Agnico Eagle Mines (TSX: AEM; NYSE: AEM) and Pan American Silver (TSX: PAAS; NASDAQ: PAAS) are buying fellow Canadian miner Yamana Gold (TSX: YRI; NYSE: AUY; LON: AUY) in a US$4.8 billion cash-and-shares transaction.
It added that the company’s board now unanimously recommends shareholders to reject the Gold Fields takeover at a vote scheduled for Nov. 21.
Gold Fields responded to Yamana’s change in recommendation on Tuesday by saying it was disappointed by the outcome. “We continue to believe that the transaction was a financially and strategically superior offer for shareholders of both Gold Fields and Yamana,” it said.

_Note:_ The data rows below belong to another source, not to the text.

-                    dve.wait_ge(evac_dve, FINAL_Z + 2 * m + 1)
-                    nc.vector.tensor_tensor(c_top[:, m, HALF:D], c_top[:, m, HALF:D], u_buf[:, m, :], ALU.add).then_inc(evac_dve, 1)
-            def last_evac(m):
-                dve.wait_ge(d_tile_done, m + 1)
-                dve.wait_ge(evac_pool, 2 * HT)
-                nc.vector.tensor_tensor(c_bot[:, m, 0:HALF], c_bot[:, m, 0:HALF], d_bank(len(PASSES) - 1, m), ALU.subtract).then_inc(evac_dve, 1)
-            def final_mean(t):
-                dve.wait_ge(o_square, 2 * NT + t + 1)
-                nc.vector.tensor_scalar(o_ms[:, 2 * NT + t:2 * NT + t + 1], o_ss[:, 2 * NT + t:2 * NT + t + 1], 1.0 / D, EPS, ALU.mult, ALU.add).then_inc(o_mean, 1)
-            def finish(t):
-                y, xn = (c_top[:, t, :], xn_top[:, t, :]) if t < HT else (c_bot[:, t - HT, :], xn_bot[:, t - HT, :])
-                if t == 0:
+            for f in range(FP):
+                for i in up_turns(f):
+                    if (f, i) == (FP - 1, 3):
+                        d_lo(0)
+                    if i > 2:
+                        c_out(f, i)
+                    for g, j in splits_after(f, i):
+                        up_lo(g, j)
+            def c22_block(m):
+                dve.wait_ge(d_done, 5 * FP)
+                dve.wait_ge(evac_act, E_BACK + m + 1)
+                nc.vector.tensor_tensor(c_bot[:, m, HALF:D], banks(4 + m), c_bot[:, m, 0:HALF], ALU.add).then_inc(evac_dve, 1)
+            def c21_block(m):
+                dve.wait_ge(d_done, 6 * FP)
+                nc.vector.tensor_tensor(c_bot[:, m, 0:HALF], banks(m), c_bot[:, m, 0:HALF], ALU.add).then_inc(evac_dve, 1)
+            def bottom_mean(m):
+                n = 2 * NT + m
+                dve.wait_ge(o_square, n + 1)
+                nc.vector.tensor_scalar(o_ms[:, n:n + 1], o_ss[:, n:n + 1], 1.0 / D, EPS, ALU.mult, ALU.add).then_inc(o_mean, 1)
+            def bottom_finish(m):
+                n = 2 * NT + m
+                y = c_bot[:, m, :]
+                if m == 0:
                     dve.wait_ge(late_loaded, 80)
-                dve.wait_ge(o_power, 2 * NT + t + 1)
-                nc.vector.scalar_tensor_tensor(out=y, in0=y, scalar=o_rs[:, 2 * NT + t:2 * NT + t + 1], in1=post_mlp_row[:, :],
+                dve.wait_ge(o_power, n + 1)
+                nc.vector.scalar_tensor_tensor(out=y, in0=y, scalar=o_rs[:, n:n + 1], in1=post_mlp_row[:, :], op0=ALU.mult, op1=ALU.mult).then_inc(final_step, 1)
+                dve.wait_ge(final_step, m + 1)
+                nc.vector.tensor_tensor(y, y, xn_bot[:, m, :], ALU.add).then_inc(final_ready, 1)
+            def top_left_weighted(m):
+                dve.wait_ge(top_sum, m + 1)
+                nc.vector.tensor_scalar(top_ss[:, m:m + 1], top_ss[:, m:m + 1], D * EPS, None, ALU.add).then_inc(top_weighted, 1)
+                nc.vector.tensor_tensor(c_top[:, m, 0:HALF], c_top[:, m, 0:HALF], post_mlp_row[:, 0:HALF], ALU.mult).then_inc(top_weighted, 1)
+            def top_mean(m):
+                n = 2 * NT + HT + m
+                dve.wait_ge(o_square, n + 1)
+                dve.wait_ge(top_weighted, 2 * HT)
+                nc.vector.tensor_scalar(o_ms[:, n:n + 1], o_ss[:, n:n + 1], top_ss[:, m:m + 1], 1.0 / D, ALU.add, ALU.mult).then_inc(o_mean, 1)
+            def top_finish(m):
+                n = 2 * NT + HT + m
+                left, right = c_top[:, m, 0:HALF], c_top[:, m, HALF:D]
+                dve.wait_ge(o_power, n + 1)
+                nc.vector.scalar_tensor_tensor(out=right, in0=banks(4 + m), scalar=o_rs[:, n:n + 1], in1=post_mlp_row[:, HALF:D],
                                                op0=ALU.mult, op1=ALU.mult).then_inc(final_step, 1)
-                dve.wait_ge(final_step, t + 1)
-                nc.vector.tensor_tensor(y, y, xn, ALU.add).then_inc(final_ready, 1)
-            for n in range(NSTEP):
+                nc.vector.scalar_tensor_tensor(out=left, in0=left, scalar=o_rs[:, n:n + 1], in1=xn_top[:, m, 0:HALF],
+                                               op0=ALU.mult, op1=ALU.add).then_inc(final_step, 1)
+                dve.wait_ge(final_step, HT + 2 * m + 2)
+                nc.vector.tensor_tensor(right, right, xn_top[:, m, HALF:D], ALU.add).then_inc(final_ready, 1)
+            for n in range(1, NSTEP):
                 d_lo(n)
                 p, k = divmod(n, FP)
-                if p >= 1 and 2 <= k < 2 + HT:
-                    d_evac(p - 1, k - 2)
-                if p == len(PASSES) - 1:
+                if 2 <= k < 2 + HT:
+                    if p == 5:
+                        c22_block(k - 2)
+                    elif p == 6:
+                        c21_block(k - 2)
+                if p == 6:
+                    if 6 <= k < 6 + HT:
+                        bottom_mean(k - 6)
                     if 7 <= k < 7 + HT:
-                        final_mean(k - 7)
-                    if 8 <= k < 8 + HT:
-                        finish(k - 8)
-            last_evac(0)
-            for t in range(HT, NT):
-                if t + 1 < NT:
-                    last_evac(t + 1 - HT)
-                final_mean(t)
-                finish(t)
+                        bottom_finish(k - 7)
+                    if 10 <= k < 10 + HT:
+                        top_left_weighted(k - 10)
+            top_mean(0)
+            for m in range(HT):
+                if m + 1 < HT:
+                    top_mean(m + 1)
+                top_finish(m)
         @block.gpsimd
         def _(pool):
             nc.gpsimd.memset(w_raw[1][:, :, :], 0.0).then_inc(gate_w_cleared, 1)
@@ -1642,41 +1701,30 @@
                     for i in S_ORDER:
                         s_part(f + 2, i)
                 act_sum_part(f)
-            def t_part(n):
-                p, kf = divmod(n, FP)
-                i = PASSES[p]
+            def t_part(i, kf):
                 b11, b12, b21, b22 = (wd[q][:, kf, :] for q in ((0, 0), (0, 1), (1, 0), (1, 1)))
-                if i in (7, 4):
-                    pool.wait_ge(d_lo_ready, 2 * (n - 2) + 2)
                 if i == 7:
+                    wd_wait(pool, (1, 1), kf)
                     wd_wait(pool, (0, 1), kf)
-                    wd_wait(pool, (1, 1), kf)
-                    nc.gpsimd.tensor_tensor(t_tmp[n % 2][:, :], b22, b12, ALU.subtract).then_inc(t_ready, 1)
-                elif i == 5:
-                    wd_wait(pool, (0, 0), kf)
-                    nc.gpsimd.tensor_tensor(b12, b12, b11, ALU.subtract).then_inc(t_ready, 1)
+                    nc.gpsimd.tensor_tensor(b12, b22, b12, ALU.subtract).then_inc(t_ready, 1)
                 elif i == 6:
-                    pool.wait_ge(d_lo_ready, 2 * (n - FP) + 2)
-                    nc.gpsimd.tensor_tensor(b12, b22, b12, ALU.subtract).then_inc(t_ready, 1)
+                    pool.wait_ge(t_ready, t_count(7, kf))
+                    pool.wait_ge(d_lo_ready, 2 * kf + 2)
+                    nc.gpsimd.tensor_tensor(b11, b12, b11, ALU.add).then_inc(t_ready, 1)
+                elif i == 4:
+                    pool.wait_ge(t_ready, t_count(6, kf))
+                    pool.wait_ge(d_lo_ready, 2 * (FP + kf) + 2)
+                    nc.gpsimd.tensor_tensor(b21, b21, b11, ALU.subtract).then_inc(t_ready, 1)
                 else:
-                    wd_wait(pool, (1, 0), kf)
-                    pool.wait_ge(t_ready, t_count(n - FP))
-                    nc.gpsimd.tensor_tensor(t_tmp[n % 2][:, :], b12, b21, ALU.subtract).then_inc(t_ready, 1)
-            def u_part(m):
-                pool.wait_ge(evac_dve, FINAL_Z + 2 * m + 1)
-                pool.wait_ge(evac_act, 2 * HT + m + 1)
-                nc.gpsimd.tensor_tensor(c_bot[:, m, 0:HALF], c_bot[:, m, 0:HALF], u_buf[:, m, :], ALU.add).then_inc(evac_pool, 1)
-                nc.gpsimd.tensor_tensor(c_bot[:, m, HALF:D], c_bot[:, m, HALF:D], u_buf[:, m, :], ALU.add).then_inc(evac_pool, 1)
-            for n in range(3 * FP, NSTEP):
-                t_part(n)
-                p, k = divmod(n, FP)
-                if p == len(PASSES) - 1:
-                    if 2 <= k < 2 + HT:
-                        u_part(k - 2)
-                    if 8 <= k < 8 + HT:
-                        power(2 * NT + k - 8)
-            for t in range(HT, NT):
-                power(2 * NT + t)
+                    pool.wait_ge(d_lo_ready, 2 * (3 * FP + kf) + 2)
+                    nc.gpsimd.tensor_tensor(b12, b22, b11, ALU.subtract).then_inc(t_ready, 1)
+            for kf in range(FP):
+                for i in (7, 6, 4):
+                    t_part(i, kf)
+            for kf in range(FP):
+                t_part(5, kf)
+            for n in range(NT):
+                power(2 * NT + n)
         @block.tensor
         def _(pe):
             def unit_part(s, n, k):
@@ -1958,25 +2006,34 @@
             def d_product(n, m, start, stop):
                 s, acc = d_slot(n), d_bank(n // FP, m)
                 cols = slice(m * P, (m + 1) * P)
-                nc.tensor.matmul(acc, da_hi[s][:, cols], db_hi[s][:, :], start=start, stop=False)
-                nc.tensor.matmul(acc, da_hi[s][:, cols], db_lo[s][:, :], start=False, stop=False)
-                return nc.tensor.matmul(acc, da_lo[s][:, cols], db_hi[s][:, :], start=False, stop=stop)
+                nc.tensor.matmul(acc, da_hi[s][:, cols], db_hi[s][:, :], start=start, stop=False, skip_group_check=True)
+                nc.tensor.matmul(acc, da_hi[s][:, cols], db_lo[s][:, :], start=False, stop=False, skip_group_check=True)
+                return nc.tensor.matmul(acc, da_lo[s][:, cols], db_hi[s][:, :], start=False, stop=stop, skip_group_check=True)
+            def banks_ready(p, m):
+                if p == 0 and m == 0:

The Johannesburg-based miner added it was terminating its arrangement agreement with Yamana, which will have to pay a US$300 million break fee to Gold Fields for walking out of their deal within two business days.
Gold Fields’ initial all-stock offer valued the target at US$5 billion (C$6.8 billion), but a decline of the miner's share price driven by investor disappointment at the deal and weaker gold prices brought the deal value down to about US$4.2 billion as of Thursday’s close.
Agnico and Pan American unveiled the rival stock and cash deal on Friday, which contemplates splitting Yamana’s assets in Latin America and Canada between them.
The Gold Fields-Yamana transaction would have created the world’s fourth-largest gold miner, surpassing Agnico Eagle.
With the acquisition of Yamana Gold, Pan American will strengthen its position as a top precious metals producer in Latin America, while Agnico Eagle will consolidate its ownership of one of the world’s biggest gold mines, the Canadian Malartic in Quebec.